The idea is that a few of these requests come in while the first instance is being assigned to the function, and then the instance tries to play catch-up with the requests (to no avail because the instance is receiving 1 second of work per second). It seems like either these unhandled requests and/or CPU load (from the busy-waiting) on the instance should trigger scaling, but I'm not seeing any additional instances added to the function. Is there something I'm doing wrong here?
Create function app inside an App Service with a Consumption plan
Deploy the following function with an HTTP trigger to the function app:
'use strict';
var id;
module.exports.test = function (context, req) {
var start = Date.now();
if (typeof id === 'undefined') {
id = uuid();
}
while (Date.now() < start + req.body.duration) {}
context.done(null, { body: {
duration: Date.now() - start,
id: id
}});
};
function uuid(a) {
return a?(a^Math.random()*16>>a/4).toString(16):([1e7]+-1e3+-4e3+-8e3+-1e11).replace(/[018]/g,uuid);
}
{
"duration": 1000
}
Collect the response times of the function under the 1 request per second load for a few minutes.
Observe that the returned id does not change, and the response times are consistently longer than 1 second.
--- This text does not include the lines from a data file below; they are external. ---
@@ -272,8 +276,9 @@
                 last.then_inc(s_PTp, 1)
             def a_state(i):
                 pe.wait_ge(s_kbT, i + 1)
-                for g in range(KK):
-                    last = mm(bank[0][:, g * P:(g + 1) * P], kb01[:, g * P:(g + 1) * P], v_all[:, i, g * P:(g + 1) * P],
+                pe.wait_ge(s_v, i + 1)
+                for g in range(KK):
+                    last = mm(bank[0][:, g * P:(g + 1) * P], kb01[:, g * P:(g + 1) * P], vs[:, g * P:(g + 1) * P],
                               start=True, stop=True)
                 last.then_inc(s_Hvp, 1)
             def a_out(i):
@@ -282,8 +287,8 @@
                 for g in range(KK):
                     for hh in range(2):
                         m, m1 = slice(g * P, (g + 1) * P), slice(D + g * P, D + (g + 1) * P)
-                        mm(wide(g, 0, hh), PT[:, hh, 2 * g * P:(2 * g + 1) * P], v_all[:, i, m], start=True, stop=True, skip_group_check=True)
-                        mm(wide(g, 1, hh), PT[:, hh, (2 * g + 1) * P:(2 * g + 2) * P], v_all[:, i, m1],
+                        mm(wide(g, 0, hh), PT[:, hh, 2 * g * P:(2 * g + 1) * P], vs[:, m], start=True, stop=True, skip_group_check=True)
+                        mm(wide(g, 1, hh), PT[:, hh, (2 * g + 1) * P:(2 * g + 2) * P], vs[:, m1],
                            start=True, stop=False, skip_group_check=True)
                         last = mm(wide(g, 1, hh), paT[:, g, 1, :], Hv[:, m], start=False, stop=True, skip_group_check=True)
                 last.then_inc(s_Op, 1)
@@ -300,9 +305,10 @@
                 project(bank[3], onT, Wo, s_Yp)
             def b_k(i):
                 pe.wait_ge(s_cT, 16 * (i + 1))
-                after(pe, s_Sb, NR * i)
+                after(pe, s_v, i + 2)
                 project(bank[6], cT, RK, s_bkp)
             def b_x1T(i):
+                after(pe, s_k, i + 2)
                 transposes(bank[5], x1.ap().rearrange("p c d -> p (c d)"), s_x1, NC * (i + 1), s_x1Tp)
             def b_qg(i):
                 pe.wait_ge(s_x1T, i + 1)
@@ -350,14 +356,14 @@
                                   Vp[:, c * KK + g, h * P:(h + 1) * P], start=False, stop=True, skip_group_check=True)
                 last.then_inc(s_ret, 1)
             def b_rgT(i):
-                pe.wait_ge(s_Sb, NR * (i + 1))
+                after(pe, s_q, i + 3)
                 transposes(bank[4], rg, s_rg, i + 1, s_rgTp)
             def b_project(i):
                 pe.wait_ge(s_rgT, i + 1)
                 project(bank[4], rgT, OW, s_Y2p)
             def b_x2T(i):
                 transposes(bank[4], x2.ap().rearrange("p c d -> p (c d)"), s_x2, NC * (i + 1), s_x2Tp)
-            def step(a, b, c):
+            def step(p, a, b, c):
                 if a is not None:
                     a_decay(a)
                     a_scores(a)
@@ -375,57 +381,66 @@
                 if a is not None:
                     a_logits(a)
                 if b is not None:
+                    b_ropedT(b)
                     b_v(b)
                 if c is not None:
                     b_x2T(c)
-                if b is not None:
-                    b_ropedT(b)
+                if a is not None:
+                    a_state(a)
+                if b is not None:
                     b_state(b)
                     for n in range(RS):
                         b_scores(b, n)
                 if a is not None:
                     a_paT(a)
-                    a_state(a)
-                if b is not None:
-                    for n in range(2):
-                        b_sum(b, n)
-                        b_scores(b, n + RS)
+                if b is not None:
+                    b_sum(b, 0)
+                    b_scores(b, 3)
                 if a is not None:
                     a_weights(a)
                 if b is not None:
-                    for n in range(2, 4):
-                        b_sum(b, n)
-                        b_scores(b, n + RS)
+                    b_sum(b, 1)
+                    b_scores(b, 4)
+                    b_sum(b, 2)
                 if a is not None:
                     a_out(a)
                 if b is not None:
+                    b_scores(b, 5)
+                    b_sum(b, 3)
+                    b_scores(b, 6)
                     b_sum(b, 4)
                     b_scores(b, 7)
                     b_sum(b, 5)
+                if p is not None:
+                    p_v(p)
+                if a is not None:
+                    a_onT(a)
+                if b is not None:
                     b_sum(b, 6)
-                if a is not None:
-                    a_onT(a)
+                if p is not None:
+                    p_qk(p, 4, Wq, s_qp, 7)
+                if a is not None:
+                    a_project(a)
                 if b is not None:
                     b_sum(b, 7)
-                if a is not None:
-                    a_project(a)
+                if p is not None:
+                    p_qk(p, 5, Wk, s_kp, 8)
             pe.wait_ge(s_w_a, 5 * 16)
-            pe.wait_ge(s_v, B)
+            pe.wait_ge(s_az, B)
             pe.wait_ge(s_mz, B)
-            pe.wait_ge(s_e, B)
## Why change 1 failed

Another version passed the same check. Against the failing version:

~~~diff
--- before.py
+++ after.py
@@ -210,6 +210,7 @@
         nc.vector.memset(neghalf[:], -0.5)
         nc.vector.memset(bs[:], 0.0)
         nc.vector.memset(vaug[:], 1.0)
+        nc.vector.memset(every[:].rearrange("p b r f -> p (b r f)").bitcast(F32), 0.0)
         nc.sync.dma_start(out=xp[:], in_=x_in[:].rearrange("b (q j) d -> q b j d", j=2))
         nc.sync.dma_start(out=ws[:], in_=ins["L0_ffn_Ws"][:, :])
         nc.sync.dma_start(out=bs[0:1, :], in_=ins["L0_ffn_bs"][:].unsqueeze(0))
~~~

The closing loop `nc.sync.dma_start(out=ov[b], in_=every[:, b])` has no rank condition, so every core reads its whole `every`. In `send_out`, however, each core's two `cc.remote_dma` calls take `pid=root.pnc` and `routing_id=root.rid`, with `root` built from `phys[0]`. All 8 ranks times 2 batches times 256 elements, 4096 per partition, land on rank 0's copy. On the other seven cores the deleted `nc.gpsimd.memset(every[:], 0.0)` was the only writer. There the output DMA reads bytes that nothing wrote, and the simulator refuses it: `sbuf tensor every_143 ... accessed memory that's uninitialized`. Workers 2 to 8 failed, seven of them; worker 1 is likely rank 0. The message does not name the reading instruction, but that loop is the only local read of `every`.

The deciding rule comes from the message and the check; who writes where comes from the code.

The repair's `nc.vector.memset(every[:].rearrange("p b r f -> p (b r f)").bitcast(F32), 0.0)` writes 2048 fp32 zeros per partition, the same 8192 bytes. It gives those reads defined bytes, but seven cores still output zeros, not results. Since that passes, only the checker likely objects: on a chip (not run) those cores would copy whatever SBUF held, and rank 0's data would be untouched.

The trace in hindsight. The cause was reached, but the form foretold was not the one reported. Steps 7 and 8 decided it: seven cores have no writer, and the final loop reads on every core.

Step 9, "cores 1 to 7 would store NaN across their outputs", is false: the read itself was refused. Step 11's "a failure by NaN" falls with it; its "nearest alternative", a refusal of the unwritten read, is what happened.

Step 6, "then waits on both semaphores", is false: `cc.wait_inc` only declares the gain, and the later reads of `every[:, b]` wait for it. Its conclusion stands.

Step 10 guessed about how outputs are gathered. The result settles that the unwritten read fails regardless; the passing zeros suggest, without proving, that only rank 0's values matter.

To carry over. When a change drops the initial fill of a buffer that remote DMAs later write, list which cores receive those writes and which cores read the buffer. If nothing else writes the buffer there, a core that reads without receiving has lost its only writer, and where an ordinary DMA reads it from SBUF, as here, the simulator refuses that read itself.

The first request begins execution somewhere between 4 and 30 seconds (I've been seeing a large range in cold execution response times, is this typical?) after the start of the test, presumably because there were no instances assigned to the function and it takes some time to add the first instance. It seems like a second instance could be assigned to the function in a similar amount of time (at which point the function can complete 2 seconds of work per second), and then the response times will linearly decrease to near 0. Am I wrong about the behavior I suspect, and if so, what should I be seeing scalability-wise?
Described above. This behavior is contrasted by running the same experiment again, except without any waiting by sending this as the request body:
{
"duration": 0
}
Which results in a graph with a similar cold start latency, but is easily able to catch up to the requests because they are not causing work:

Hoping to find one.
Let me know if you want me to provide any additional information.
Assigning to @davidebbo for response
I finally has a chance to look at this. First, thanks @mgarrettm for the very clear steps and report.
Basically, the root of the issue is what you have identified: the function app is not properly scaling out to multiple instances. And since Javascript is single threaded, all the calls end up getting serialized (in the one instance), and it can never catch up.
Generally, the scaling logic in Azure Functions currently works well when the function is triggered by things like queues or Event Hubs, but still need some work to properly handle http. This is particularly true in scenarios like this where the request frequency is very low, but the processing is expensive.
Note that if your scenario had done async work for one second (e.g. outgoing http calls, file i/o, ...), this would not have happened. But I realize that you were deliberately testing the busy wait scenario, as would be seen for things like image processing.
We will work to improve this scenario going forward.
Similar, 'scaling out not working' issue in my case.
Mine is c# azure function (http trigger) that refers my compiled c# dll for CPU intensive computation. Tried to load test with JMeter for concurrent users.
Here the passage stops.